One of the world’s greatest minds was robotized, dehumanized, and reduced to a simpleton. Hawking had committed the ultimate sin in boycotting Israel, which meant that all bets were off. Like Stevie Wonder before him, his disability was now fair game. Ableists made sure we all knew from the memes they whipped up that the renowned physicist needed help "wiping his ass," so he couldn't possibly have penned the statement explaining his decision to boycott all by himself. Hawking was painted as a poor invalid in his golden years, controlled and exploited by nefarious Palestinian puppeteers. The attacks on Hawking's physicality, which he has no control over, were shameless attempts to undermine his dignity and prove that his endorsement of BDS was meaningless and therefore in no way a coup for the movement.

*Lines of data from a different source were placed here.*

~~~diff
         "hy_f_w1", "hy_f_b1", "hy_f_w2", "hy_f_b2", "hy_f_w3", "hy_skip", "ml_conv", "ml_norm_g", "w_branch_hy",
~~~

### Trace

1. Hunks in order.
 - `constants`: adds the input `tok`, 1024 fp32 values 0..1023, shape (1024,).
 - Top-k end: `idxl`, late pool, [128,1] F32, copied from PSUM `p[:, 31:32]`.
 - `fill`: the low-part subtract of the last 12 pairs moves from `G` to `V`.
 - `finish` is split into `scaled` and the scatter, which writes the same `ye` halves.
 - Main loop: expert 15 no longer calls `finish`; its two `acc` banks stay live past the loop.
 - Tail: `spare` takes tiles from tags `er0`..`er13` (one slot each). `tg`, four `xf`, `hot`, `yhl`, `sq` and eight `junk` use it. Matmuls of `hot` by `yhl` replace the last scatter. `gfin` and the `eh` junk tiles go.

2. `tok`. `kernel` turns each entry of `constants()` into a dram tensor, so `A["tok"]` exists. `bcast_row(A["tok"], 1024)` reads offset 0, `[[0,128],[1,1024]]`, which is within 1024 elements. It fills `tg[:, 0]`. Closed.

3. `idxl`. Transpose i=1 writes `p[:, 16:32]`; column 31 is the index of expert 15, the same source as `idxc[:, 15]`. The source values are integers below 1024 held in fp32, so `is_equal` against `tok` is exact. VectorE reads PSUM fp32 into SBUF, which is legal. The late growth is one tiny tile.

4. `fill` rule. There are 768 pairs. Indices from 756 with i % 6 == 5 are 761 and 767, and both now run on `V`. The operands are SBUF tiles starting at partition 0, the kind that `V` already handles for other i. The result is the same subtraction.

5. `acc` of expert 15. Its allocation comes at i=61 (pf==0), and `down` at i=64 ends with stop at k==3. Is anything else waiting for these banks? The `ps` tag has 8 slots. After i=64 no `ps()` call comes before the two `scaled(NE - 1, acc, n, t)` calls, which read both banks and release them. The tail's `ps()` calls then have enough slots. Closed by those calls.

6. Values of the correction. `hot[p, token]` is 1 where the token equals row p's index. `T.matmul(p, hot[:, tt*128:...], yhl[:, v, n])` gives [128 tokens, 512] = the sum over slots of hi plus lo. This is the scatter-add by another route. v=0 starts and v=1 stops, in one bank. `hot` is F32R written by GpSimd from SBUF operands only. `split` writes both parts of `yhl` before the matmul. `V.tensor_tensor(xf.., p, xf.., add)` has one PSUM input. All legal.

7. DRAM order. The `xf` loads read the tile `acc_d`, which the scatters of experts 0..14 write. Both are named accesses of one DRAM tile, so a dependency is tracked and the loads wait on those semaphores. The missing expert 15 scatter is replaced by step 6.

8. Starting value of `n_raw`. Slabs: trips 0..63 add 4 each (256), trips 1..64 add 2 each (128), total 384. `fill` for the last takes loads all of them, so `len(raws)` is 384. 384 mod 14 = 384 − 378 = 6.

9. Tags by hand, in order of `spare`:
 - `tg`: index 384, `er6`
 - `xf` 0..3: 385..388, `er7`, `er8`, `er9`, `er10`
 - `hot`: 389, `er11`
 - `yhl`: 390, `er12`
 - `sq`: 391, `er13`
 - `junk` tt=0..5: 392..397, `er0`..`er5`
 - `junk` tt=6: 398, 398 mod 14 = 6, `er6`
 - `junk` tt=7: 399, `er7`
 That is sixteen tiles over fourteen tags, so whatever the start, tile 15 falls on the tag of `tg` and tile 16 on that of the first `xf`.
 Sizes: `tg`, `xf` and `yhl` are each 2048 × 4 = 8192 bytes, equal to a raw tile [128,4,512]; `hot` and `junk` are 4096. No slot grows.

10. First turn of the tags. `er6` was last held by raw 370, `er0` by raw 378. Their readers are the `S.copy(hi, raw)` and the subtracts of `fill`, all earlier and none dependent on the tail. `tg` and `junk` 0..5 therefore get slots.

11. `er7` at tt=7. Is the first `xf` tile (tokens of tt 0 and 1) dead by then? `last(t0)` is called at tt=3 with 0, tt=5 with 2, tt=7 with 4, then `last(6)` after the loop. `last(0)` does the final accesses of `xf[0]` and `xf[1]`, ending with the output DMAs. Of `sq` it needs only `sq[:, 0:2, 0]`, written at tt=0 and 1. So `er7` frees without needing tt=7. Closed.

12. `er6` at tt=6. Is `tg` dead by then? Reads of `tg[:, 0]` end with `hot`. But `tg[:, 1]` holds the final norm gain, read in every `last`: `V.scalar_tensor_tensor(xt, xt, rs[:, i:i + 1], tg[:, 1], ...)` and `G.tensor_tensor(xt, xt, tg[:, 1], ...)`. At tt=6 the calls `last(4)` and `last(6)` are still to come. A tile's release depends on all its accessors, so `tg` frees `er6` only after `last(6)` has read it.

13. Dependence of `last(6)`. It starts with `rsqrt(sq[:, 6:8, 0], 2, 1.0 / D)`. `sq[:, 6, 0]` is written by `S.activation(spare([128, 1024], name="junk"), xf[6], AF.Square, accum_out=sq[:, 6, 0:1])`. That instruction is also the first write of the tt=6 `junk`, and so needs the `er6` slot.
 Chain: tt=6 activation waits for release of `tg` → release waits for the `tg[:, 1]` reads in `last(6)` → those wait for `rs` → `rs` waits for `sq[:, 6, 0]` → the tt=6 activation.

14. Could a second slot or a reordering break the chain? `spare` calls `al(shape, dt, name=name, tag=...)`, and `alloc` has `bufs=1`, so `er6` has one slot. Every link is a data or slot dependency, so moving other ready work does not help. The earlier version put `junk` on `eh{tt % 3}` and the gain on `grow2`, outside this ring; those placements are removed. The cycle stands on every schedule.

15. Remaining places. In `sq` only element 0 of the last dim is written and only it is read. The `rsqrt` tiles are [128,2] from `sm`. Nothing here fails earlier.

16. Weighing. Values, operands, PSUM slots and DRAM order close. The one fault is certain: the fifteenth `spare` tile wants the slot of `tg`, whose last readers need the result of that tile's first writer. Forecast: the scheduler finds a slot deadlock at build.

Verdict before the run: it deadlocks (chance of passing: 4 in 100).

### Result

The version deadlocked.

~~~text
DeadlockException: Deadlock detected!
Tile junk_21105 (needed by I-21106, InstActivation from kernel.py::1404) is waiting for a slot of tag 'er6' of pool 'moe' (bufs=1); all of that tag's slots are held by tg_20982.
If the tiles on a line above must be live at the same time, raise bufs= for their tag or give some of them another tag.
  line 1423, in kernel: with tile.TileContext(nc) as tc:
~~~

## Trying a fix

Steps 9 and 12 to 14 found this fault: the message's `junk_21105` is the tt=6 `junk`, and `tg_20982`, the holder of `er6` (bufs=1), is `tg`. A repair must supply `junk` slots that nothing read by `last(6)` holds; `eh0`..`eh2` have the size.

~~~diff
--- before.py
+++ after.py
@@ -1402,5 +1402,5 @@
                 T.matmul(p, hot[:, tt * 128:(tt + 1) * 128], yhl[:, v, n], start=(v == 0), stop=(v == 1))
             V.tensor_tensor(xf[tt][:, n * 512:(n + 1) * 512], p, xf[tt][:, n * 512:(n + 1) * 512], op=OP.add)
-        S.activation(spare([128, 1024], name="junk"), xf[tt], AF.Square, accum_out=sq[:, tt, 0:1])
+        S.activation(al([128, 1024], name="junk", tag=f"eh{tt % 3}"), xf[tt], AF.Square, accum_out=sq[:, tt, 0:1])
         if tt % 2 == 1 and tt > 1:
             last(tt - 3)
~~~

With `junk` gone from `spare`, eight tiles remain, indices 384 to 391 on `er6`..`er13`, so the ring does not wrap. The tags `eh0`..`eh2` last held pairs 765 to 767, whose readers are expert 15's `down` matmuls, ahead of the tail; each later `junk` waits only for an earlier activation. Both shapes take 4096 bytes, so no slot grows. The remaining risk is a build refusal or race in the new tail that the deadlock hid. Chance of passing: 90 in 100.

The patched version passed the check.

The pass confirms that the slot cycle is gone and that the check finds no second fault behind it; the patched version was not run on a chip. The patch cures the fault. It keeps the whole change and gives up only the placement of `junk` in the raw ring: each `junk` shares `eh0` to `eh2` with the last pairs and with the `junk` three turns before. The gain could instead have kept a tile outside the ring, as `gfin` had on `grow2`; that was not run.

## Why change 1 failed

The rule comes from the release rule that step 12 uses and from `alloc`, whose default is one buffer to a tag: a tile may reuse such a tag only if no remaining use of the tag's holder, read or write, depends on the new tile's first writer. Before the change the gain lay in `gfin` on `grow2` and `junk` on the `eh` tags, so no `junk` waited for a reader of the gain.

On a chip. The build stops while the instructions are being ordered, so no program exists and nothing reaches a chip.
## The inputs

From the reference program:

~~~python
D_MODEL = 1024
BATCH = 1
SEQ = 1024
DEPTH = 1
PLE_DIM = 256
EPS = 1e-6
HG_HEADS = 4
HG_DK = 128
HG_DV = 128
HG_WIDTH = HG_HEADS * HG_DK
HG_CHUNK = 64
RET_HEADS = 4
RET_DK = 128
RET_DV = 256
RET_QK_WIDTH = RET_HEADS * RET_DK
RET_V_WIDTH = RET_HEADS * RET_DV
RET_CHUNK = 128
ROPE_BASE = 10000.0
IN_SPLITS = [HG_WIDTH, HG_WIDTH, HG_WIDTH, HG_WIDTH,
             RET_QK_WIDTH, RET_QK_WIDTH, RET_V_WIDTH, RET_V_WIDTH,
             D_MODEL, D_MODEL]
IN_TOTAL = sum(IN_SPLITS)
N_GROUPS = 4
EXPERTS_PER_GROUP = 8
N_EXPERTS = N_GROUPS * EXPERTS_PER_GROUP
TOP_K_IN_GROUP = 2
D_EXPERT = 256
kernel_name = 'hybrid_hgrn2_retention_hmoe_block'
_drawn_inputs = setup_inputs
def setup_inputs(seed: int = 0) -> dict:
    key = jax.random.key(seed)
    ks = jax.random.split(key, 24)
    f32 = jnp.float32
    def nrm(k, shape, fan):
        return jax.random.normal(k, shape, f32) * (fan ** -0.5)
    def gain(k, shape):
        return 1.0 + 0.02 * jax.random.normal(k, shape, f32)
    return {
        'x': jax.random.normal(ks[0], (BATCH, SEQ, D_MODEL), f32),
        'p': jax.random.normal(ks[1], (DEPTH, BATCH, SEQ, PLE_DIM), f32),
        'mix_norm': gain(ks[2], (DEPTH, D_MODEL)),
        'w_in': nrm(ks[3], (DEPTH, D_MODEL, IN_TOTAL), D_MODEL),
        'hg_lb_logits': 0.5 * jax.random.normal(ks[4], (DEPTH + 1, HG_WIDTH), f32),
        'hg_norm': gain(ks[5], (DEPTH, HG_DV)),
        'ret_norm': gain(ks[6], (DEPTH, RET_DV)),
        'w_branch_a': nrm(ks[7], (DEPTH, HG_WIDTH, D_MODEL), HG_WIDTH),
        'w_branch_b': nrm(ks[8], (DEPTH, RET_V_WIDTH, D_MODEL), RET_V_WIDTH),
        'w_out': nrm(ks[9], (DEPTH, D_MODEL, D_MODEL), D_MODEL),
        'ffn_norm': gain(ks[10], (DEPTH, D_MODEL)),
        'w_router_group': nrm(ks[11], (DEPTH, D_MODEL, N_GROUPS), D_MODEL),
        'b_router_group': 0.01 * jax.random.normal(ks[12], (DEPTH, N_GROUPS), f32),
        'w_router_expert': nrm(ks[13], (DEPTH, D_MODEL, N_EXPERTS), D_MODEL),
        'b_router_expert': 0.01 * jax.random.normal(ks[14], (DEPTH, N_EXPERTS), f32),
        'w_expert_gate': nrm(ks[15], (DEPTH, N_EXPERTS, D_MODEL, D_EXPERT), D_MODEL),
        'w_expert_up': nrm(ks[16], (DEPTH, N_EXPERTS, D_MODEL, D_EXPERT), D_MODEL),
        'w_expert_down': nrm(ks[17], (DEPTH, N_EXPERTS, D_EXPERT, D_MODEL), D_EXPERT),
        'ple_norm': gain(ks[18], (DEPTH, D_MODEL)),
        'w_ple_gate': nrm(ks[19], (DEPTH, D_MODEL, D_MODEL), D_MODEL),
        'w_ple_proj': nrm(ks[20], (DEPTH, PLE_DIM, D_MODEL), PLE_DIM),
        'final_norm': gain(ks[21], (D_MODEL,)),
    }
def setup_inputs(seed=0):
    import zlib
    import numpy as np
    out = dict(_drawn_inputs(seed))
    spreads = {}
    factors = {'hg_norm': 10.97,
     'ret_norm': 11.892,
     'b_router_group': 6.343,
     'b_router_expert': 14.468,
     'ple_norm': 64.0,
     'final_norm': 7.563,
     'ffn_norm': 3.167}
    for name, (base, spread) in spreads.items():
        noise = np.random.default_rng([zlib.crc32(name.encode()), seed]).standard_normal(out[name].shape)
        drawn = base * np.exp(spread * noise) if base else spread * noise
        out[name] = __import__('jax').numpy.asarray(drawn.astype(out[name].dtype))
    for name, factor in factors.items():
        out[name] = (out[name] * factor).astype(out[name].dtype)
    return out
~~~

From chants of “The Dome! The Dome! The Dome is on fire!” at Damascus Gate to Tweeters suggesting #StephenHawking be rolled down Masada with no brakes on his chair, hate was the star of Jerusalem Day. I suggest that next year the Powers that Be turn it into a day of service. Because, in its present state, Jerusalem Day highlights not the mythical reunification of Jerusalem—but the loss of her soul.